(Data shown Opens)
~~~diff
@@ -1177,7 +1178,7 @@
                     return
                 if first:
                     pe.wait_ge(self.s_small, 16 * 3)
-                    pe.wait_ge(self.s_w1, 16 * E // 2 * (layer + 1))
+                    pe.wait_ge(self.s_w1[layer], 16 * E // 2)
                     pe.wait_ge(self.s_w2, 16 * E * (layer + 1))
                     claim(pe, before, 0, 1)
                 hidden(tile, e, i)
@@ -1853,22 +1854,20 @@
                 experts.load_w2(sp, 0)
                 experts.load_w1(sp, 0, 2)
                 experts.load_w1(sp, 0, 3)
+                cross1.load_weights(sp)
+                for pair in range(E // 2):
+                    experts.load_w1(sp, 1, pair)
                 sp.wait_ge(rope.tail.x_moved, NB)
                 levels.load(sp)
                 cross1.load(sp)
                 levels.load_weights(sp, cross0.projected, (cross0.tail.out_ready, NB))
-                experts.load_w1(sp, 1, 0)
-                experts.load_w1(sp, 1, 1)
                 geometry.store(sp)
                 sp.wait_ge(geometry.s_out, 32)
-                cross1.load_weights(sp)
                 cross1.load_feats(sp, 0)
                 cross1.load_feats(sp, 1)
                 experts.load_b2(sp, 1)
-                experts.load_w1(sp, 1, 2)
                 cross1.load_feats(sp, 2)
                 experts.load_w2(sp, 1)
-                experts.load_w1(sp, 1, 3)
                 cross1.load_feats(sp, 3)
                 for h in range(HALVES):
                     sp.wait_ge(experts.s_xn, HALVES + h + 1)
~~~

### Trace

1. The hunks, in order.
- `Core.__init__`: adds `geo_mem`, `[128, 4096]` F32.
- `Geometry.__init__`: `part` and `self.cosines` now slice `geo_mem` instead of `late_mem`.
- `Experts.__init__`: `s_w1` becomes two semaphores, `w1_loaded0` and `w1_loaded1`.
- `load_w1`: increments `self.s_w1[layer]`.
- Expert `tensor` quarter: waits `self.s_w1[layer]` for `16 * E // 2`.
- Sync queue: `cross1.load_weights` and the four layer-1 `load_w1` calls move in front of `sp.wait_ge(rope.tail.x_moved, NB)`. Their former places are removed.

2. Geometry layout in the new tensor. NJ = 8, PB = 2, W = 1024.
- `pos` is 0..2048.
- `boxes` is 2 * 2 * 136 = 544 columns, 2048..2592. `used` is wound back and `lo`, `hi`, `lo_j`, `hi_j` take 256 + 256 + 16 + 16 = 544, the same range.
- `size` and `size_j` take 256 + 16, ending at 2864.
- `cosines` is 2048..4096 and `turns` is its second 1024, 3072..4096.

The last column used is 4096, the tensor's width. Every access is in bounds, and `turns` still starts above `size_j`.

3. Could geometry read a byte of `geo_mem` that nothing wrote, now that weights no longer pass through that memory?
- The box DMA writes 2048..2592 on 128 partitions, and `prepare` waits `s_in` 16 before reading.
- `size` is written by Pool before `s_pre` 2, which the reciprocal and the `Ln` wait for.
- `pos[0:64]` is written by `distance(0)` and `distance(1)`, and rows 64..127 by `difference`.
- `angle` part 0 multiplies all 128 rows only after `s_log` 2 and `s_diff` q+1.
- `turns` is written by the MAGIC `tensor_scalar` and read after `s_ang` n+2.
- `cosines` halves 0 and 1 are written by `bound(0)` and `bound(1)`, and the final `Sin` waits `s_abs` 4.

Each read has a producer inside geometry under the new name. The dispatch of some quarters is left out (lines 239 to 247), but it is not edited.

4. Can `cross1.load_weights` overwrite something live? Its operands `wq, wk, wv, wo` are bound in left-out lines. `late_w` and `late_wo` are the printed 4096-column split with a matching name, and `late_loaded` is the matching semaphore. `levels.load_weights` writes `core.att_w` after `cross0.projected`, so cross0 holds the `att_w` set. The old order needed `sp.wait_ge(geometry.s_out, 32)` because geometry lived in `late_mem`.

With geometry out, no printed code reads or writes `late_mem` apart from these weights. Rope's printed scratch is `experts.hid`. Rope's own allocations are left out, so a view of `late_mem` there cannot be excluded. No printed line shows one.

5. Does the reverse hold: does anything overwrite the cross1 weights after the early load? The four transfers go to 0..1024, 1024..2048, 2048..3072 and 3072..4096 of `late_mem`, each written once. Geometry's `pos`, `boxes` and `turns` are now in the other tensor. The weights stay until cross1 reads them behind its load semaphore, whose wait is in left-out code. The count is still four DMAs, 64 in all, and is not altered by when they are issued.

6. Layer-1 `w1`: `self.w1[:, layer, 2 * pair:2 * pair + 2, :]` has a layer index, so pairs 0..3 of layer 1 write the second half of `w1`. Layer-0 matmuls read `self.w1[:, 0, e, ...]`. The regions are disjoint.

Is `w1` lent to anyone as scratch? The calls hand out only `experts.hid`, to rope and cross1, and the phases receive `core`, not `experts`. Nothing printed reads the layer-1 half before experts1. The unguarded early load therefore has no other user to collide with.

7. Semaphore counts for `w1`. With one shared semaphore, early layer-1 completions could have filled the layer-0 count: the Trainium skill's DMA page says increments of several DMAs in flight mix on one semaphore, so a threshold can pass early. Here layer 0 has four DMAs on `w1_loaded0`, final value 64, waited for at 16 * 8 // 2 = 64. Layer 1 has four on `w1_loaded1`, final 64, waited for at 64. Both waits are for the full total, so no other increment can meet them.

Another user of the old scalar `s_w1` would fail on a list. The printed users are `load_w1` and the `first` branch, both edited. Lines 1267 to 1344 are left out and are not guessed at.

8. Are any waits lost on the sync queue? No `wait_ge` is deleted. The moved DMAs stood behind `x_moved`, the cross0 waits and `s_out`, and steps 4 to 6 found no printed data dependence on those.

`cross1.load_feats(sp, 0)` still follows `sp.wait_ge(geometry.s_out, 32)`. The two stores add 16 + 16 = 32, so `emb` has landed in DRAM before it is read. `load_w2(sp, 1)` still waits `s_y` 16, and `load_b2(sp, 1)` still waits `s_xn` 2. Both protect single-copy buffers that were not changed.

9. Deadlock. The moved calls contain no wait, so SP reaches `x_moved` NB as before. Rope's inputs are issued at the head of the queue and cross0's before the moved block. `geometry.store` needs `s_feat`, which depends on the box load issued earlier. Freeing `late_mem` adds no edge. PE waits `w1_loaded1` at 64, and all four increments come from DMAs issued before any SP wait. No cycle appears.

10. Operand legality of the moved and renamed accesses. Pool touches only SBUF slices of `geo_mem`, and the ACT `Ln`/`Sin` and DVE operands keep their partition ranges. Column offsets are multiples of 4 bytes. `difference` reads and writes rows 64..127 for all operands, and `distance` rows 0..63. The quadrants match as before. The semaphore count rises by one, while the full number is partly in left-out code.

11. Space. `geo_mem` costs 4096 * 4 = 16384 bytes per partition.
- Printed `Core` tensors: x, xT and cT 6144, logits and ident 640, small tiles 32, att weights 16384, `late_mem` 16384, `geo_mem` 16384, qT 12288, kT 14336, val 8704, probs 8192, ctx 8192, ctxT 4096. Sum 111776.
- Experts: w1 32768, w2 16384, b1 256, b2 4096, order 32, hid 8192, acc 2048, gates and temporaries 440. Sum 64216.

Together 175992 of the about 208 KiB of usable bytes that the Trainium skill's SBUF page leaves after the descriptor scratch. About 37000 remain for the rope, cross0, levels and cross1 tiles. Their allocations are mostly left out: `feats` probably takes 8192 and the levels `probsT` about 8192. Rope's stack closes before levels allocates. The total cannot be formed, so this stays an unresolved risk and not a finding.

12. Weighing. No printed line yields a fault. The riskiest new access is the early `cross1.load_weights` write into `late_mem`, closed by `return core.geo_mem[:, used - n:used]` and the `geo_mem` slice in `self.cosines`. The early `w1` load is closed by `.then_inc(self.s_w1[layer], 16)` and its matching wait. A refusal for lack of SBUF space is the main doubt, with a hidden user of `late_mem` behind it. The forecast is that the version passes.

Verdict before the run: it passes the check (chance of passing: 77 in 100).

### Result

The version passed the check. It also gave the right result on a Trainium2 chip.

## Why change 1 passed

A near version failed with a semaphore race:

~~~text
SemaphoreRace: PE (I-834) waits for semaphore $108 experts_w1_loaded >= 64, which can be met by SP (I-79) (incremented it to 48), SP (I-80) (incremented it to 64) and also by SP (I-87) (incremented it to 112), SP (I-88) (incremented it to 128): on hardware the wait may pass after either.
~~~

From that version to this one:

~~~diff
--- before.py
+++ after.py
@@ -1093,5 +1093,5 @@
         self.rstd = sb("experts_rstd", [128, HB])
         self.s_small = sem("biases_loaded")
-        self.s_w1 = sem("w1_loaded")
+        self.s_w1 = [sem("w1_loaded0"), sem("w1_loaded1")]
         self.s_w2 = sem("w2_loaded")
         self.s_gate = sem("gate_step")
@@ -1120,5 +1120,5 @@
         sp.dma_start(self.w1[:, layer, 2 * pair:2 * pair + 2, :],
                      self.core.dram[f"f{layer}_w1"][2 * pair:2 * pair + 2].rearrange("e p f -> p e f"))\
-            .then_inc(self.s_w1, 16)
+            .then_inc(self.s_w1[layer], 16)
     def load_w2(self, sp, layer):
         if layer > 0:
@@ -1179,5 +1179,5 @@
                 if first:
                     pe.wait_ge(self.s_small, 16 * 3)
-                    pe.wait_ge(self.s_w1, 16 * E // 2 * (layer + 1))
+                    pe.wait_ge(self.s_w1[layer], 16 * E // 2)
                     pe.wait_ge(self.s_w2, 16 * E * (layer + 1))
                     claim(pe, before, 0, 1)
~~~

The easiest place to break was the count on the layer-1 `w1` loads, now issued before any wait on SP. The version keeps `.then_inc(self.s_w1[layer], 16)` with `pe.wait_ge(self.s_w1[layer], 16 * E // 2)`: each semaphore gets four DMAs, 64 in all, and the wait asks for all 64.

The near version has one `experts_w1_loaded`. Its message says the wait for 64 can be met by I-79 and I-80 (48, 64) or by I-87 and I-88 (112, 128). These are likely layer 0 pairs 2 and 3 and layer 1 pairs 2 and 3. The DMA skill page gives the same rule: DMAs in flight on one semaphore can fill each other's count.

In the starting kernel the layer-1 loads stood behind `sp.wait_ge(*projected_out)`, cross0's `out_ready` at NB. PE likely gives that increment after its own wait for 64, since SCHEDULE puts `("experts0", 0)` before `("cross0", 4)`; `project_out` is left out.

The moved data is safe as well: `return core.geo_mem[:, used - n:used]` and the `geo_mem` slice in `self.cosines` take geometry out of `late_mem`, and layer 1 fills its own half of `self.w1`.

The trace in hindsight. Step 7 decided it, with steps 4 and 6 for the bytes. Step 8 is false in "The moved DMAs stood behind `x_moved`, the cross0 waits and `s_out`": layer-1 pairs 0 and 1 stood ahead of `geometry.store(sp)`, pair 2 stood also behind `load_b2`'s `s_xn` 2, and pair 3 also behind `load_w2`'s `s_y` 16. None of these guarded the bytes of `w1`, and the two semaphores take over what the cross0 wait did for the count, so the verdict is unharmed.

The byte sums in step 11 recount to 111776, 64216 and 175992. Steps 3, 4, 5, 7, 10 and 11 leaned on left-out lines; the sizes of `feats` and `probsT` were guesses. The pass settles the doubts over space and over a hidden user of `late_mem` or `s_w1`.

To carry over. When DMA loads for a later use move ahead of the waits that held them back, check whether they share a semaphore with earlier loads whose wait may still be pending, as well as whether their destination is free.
(Data shown Closes)
§ **To do**
Throughout the material above, find each line with "second" and return it.

§ **The answer**
- `cosines` is 2048..4096 and `turns` is its second 1024, 3072..4096.
6. Layer-1 `w1`: `self.w1[:, layer, 2 * pair:2 * pair + 2, :]` has a layer index, so pairs 0..3 of layer 1 write the second half of `w1`. Layer-0 matmuls read `self.w1[:, 0, e, ...]`. The regions are disjoint.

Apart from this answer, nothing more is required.